◆ What is being asked ◆
Among these entries, how many lines have the string "chain" in them? Only the number is needed.

◆ Records shown ◆
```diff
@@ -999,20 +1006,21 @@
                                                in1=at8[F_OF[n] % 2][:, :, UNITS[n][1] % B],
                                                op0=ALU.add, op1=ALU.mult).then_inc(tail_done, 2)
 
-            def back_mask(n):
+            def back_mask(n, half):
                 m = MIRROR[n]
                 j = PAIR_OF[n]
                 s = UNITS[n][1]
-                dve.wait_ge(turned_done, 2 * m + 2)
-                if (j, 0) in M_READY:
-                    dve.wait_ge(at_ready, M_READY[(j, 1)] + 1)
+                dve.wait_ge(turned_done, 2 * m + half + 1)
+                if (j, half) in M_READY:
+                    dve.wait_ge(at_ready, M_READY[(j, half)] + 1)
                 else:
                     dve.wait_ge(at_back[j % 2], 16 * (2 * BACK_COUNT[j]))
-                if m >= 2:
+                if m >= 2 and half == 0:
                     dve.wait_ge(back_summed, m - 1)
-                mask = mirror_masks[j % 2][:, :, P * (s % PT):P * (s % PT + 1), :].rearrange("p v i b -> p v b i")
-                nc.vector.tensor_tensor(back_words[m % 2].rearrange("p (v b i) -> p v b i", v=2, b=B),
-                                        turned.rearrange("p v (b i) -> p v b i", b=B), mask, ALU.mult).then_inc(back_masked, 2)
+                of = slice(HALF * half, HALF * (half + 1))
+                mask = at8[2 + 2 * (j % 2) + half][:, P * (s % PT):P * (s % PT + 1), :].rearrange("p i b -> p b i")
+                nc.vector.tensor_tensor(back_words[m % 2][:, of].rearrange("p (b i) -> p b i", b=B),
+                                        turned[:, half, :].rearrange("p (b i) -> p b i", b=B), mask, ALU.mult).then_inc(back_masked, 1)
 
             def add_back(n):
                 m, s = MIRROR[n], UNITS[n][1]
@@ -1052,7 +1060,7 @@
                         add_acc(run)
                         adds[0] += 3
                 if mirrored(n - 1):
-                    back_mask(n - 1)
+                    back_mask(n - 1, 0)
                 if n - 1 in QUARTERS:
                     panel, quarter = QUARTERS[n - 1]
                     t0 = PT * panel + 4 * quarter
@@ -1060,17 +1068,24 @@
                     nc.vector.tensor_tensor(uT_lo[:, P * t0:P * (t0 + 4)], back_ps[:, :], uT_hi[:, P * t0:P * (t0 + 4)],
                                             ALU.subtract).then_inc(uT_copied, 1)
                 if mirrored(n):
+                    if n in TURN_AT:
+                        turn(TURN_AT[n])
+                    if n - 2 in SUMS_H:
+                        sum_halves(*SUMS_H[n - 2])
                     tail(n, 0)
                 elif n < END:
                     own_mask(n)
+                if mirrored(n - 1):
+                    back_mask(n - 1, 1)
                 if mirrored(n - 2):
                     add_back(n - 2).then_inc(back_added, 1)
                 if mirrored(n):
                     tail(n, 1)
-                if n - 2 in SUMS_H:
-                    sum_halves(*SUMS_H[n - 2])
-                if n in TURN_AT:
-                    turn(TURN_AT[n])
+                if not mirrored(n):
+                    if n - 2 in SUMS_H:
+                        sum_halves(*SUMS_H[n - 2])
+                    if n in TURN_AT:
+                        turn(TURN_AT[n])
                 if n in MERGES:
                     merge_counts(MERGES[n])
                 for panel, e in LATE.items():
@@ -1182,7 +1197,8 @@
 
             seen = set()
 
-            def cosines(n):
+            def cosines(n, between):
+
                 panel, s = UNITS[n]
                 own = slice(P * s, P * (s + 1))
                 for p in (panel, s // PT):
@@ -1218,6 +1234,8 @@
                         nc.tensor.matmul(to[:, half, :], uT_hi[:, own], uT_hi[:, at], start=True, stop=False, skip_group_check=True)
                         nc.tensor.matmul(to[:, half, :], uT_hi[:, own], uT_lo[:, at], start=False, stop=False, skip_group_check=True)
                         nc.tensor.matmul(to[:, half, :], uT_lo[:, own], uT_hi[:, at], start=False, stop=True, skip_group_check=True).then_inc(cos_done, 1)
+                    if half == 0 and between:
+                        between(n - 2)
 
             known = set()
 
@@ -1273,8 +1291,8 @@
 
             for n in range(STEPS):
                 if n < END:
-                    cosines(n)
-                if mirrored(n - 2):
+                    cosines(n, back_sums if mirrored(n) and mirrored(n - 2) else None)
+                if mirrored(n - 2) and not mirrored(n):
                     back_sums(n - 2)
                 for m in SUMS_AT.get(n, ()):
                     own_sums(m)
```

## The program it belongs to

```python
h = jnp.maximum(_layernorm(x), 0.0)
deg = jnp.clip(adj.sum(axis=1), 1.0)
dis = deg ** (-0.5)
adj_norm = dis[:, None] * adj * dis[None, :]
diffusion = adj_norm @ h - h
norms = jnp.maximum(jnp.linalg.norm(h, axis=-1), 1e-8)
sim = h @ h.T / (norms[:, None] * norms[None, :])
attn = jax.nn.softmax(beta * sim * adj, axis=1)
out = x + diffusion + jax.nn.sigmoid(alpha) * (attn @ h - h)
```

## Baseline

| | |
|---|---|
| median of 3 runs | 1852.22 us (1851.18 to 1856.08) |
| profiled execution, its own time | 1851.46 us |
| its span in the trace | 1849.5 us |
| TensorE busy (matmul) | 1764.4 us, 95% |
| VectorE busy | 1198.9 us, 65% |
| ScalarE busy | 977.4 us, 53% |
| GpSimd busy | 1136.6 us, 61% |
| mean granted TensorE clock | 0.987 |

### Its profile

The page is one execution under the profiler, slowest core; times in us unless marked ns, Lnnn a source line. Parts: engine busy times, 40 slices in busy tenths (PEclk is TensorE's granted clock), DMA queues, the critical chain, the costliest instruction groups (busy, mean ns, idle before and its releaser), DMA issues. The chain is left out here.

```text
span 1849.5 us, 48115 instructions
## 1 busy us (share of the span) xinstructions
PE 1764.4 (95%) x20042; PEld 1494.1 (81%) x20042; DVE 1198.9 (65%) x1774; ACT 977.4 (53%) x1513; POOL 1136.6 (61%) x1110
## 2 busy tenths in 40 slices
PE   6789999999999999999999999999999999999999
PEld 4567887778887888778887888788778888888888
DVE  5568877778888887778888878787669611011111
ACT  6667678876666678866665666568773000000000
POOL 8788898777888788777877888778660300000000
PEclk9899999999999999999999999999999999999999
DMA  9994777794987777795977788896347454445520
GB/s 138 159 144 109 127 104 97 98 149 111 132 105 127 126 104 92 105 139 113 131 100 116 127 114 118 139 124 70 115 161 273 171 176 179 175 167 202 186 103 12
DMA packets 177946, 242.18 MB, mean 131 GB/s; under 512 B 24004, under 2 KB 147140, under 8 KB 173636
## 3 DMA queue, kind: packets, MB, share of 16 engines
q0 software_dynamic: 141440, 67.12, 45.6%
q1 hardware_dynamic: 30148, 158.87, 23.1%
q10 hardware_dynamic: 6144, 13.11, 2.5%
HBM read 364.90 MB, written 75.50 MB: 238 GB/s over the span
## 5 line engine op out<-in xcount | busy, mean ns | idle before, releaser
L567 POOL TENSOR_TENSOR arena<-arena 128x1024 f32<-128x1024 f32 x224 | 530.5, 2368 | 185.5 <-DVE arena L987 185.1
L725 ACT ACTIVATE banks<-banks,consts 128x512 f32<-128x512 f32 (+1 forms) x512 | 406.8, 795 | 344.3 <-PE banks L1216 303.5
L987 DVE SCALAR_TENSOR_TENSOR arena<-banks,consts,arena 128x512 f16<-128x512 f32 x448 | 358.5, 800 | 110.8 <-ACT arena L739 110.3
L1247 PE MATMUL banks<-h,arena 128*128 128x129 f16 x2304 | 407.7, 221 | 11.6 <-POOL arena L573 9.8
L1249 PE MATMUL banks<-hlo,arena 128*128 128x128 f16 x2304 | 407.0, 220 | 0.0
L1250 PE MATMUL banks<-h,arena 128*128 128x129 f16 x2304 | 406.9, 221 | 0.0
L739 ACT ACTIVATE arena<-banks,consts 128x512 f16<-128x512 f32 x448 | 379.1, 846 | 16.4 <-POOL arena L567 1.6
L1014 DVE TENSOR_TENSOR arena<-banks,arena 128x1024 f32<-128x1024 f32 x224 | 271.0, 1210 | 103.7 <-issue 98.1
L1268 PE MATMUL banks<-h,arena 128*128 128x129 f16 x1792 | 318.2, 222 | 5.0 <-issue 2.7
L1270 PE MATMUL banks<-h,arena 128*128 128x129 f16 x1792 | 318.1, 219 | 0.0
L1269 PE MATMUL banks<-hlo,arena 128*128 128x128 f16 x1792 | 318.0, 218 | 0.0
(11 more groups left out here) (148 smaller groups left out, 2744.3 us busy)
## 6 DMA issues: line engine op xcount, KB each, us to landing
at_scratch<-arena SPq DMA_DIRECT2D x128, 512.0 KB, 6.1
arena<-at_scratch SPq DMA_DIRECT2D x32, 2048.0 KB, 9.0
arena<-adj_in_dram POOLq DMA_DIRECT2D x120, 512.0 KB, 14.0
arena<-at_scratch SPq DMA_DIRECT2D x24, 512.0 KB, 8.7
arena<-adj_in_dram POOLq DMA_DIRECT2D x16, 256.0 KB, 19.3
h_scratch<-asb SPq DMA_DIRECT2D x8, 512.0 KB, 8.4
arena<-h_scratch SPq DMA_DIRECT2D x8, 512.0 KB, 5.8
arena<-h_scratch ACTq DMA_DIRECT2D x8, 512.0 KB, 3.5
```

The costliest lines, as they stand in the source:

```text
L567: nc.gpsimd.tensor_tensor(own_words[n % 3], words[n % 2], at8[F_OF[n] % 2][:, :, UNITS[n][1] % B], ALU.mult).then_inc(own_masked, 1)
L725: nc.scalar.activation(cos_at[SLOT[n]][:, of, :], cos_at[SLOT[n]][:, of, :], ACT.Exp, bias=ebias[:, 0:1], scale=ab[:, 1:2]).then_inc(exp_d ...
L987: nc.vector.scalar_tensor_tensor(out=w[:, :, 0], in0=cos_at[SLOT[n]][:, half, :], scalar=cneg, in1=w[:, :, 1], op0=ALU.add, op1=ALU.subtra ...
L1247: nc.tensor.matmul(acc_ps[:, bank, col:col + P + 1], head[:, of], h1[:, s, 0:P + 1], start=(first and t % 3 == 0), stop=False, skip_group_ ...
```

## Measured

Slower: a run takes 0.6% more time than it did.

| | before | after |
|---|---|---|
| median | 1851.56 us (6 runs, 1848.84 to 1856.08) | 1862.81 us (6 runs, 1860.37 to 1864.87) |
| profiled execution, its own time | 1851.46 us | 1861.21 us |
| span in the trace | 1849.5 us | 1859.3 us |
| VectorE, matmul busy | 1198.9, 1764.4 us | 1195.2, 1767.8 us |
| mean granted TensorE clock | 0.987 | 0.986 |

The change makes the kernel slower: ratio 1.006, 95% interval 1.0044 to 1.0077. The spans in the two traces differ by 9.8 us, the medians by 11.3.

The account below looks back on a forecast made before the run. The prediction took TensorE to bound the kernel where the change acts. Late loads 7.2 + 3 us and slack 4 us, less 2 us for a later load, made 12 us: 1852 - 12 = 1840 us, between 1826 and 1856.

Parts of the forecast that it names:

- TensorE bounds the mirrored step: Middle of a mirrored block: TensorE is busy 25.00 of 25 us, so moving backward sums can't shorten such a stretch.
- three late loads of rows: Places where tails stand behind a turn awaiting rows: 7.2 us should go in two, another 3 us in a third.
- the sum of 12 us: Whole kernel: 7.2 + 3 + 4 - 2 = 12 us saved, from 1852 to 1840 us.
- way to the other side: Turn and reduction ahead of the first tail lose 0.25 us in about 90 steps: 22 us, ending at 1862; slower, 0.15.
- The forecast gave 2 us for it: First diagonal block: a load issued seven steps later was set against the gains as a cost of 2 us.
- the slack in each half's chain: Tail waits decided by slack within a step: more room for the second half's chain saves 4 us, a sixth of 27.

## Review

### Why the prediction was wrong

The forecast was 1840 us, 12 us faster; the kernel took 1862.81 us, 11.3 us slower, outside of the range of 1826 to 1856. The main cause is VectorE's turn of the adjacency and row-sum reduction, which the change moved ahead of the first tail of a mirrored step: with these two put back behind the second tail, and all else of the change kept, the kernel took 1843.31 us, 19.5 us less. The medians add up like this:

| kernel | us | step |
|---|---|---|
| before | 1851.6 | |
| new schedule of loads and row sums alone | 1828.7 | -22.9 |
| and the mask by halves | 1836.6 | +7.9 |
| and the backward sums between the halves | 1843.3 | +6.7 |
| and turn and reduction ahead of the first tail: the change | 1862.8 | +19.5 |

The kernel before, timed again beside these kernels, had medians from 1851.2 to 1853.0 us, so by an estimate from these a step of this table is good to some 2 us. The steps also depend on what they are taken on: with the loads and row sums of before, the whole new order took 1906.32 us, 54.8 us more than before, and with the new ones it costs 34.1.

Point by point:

◆ The answer ◆
2